Chaque jour, Vincent Hervouet traite d’un sujet international.
Depuis samedi, l’armée turque mène l’offensive en Syrie contre les milices Kurdes de la région d’Afrine. Elle veut briser les peshmergas sur lesquels s’appuyait la coalition anti Daech.
C’est justement parce que les Américains recrutaient ces miliciens et forgeaient une armée de 30.000 hommes pour contrôler la frontière nord de la Syrie que la Turquie a lancé ses chars et ses bombardiers. Elle veut tuer ce projet dans l’œuf.
Pour les Turcs, les Unités de protection du Peuple, ce sont des terroristes kurdes, une filiale du PKK contre lequel ils mènent une guerre sans merci depuis près de quarante ans.
Pour les Occidentaux, au contraire, les Peshmergas sont ceux qui ont tenu Kobané, infligeant à Daech sa première défaite, ceux qui ont pris Raqqa, la capitale syrienne du califat. Ils sont les fantassins de la coalition.
C’est un nouveau front en Syrie. Est-ce que c’est une nouvelle guerre qui commence entre Turcs et Kurdes ?
En Syrie, il y a et il y a eu plusieurs guerres à la fois. La guerre civile, la guerre à Daech, la guerre des Arabes et des Iraniens, celle des Russes, etc. Il y a tant d’acteurs, trop de retournements d’alliances, plus de règle du jeu. Comme au Liban autrefois, c’est un bazar.
La bataille en cours à Afrine risque de s’étendre à Kobané et Djezhiré, les deux autres enclaves kurdes. C’est une guerre de cantons, pas une guerre mondiale. Mais toutes les puissances sont au balcon.
Le chef de l’armée turque était à Moscou la semaine dernière, il a obtenu un feu vert des Russes ?
Les Russes sont trop contents d’humilier les Américains et de diviser l’Otan ! Ils n’aiment pas trop les milices arabes qu’utilise Ankara, des anciens du front al Nosra, toutes sortes de fanatiques tukrmènes et wahabites. Ils se disent qu’ils s’en occuperont plus tard.
REcep Tayip Erdogan lui n’a aucun complexe. Depuis trois jours, sa campagne de bombardement s’appelle Rameau d’Oliviers !
Au bout du compte, la Turquie est brouillée avec tous ses voisins mais elle a deux constantes. Primo, sa ligne rouge est intangible. La Turquie refuse tout embryon d’État kurde à sa frontière, qui entretiendrait la menace séparatiste chez elle. Avis aux Américains qui sont tentés de jouer le démembrement de la Syrie.
L’autre constante de la politique turque ?
Sa capacité de nuisance. Les Européens ne bougeront pas le petit doigt pour sauver les Kurdes. Ils ont besoin que la Turquie continue de bloquer les migrants. Et qu’elle continue de filtrer les djihadistes qui veulent rentrer à la maison.

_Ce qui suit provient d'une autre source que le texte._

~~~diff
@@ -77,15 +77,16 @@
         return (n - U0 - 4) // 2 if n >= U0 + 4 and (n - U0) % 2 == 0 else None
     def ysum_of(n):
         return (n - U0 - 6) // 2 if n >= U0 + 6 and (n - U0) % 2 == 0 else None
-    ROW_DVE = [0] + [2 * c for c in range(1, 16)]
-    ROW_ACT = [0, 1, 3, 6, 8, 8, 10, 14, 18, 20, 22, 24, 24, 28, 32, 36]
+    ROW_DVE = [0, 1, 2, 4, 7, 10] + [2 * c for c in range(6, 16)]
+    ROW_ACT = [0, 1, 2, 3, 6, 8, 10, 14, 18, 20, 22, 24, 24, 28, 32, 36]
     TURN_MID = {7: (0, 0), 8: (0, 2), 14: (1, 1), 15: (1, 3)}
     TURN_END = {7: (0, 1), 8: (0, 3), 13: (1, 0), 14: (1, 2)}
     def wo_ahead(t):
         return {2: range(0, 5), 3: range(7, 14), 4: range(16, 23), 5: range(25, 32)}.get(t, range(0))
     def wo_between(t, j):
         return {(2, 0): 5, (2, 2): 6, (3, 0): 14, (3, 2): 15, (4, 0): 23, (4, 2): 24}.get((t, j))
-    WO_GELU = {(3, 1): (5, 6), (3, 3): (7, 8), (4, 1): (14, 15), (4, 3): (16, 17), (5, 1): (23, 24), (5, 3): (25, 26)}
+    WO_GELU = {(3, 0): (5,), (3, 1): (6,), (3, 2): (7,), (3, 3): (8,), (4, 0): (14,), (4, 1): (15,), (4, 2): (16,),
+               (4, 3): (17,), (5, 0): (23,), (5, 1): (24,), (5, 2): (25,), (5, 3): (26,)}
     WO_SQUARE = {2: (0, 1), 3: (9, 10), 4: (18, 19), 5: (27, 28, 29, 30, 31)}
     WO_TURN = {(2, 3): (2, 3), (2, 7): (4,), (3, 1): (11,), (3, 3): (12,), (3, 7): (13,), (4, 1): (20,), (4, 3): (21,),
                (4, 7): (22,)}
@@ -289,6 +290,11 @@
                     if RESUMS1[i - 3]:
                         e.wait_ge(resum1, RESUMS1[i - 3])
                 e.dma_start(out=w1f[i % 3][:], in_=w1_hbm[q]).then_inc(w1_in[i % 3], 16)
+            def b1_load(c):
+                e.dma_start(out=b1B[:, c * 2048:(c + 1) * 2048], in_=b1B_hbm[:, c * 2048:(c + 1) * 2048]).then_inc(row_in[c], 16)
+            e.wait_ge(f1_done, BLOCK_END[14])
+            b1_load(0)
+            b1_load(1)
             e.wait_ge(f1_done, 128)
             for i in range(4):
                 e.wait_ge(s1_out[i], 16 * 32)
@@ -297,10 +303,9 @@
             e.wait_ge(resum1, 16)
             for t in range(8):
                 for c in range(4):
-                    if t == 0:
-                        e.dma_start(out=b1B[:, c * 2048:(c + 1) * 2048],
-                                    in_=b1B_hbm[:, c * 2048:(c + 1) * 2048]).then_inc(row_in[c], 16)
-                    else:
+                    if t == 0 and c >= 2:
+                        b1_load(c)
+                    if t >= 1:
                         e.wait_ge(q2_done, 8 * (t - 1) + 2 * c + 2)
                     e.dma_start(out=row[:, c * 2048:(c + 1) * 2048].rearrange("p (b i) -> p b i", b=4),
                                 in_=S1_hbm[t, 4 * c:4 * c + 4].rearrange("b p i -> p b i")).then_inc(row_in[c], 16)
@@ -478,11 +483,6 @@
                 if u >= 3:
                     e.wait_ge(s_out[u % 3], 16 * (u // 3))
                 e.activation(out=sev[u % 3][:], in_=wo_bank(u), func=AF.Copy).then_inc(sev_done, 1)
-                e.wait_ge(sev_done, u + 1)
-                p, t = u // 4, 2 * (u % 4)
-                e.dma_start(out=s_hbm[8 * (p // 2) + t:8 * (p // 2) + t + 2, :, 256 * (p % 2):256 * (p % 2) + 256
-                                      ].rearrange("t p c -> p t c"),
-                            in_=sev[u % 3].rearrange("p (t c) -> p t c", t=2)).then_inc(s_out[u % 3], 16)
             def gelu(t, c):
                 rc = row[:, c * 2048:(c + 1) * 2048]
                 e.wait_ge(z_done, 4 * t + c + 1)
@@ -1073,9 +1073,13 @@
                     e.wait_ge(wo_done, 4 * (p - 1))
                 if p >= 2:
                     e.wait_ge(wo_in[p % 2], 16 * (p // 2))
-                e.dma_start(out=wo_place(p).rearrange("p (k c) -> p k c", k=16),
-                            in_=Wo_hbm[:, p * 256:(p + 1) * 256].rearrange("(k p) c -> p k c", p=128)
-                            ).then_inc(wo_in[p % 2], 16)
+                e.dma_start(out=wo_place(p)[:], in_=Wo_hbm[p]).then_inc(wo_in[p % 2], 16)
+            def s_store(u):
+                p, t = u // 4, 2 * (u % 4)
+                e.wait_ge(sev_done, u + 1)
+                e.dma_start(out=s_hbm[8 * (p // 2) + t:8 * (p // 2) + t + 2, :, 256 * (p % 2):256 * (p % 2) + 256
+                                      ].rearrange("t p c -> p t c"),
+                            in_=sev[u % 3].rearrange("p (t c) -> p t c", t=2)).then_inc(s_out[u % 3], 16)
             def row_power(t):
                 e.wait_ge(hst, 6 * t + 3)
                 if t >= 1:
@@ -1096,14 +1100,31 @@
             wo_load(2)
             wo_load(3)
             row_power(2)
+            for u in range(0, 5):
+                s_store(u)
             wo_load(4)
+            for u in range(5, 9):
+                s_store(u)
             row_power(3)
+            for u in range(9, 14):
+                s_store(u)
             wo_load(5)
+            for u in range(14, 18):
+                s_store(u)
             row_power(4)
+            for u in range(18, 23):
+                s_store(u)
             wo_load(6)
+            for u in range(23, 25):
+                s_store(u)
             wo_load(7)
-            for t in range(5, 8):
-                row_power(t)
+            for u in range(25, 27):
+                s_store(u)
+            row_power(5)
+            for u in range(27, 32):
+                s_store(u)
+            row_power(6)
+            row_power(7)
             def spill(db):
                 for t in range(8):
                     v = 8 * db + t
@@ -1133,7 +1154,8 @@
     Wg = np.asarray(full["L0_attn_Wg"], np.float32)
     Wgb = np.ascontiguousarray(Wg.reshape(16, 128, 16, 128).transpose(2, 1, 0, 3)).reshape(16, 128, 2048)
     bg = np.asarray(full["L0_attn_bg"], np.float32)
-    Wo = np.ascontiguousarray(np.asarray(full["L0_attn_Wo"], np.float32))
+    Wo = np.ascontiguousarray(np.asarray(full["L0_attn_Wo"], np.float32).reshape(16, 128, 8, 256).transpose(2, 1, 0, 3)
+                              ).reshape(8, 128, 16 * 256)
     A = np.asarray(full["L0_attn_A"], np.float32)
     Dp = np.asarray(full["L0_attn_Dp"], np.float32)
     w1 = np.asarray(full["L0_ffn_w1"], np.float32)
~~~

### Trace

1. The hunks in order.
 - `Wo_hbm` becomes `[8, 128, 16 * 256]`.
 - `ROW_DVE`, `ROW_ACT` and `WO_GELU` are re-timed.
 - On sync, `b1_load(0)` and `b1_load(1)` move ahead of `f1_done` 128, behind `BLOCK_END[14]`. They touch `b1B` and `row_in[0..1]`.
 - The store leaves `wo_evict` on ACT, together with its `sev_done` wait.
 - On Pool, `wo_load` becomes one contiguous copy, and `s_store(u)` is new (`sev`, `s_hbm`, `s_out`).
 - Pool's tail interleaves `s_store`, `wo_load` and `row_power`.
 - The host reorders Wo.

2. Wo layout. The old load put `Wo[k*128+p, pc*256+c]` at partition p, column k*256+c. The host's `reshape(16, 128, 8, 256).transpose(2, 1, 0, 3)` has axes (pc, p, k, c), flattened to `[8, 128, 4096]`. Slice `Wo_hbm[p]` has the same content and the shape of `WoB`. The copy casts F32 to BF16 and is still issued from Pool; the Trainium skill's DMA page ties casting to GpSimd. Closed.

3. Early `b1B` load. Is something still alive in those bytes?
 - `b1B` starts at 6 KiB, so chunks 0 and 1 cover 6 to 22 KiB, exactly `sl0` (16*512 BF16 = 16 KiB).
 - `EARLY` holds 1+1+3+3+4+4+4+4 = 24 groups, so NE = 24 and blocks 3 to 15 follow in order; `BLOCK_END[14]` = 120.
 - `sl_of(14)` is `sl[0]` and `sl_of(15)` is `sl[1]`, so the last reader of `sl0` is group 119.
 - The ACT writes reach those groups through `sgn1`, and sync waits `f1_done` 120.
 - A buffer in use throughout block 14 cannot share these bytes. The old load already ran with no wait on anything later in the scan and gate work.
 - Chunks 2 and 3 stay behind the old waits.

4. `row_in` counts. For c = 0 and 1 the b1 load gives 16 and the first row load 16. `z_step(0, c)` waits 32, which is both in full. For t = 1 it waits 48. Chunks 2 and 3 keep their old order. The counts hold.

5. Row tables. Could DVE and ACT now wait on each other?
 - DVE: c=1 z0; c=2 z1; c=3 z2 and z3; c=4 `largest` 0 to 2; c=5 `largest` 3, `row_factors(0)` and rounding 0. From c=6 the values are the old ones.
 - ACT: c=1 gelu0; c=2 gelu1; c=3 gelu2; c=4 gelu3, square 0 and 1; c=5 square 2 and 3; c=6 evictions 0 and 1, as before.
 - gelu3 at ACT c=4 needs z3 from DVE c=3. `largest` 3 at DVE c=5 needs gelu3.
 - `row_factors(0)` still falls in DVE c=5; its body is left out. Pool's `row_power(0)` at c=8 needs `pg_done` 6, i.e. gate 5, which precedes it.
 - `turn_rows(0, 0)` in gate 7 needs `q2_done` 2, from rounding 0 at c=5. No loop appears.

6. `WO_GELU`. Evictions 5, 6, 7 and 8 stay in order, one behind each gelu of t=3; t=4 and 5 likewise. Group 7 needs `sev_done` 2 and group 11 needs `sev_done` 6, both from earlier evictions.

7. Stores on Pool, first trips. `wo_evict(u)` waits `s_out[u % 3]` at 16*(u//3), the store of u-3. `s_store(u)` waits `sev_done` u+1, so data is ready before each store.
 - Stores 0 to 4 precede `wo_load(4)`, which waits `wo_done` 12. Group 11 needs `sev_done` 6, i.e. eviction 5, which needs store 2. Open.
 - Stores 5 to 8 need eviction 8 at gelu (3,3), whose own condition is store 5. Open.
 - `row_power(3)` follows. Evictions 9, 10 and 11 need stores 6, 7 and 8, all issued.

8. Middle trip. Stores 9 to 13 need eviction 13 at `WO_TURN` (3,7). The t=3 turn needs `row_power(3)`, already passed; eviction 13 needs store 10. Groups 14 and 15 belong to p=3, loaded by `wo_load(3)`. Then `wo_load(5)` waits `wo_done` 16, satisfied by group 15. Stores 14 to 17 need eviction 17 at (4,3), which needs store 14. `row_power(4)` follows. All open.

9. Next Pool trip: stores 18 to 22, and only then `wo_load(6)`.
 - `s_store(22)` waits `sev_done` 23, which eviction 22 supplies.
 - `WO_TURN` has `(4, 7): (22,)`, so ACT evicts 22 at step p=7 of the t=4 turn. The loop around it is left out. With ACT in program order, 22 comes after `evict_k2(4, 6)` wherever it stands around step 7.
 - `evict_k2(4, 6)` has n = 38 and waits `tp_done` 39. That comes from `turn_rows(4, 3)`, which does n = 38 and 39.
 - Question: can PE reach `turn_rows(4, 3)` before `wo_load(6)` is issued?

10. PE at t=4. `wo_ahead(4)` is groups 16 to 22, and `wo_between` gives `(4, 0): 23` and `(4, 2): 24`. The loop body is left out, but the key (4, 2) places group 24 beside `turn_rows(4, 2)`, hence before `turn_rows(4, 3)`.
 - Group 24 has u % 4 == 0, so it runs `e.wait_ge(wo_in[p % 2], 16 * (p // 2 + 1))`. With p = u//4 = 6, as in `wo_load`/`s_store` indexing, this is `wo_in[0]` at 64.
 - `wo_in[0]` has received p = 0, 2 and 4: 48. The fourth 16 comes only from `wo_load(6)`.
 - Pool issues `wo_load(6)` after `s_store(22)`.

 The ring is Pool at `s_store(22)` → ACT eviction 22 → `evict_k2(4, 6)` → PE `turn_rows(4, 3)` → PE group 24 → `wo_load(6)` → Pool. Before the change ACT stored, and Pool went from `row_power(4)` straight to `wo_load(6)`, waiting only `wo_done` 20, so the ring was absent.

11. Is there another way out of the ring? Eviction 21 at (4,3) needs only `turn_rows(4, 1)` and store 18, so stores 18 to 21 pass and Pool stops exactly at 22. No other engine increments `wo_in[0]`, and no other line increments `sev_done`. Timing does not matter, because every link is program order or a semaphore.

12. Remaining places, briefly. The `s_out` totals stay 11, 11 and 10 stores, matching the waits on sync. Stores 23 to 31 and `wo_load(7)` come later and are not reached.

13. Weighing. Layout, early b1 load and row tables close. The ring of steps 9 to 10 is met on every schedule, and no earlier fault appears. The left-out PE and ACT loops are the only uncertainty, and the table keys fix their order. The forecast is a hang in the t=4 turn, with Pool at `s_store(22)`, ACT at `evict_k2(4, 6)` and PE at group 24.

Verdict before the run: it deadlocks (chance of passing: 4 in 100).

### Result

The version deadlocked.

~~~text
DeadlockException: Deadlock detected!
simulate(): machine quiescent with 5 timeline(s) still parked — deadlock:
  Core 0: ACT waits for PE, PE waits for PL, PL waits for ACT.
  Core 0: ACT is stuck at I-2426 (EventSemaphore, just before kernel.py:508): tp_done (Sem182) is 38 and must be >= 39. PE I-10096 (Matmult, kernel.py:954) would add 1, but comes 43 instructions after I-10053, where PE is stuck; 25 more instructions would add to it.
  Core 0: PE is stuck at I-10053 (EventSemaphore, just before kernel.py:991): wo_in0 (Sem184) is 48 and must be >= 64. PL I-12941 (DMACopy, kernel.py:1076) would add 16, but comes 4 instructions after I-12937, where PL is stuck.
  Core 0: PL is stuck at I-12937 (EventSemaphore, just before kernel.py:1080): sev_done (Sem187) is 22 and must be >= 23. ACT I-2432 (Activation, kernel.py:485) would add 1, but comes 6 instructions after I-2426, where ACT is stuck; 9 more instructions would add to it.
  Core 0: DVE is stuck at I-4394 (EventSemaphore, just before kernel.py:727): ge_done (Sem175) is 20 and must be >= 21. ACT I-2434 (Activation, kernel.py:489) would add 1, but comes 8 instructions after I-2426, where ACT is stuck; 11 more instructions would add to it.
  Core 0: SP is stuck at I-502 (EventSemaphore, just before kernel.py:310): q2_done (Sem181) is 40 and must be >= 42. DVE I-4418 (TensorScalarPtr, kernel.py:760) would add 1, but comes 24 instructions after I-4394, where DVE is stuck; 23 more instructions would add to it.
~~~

Les Kurdes sont condamnés ?
Ils sont bons pour la guerre. Pas pour l’après-guerre. Elle leur a été fatale en Irak. Ils ont perdu les champs de pétrole et l’indépendance de facto dont ils jouissaient. En Syrie, idem. Ils ont parié sur les Américains au lieu de négocier avec Damas et avec les Russes. Ils risquent de tout perdre.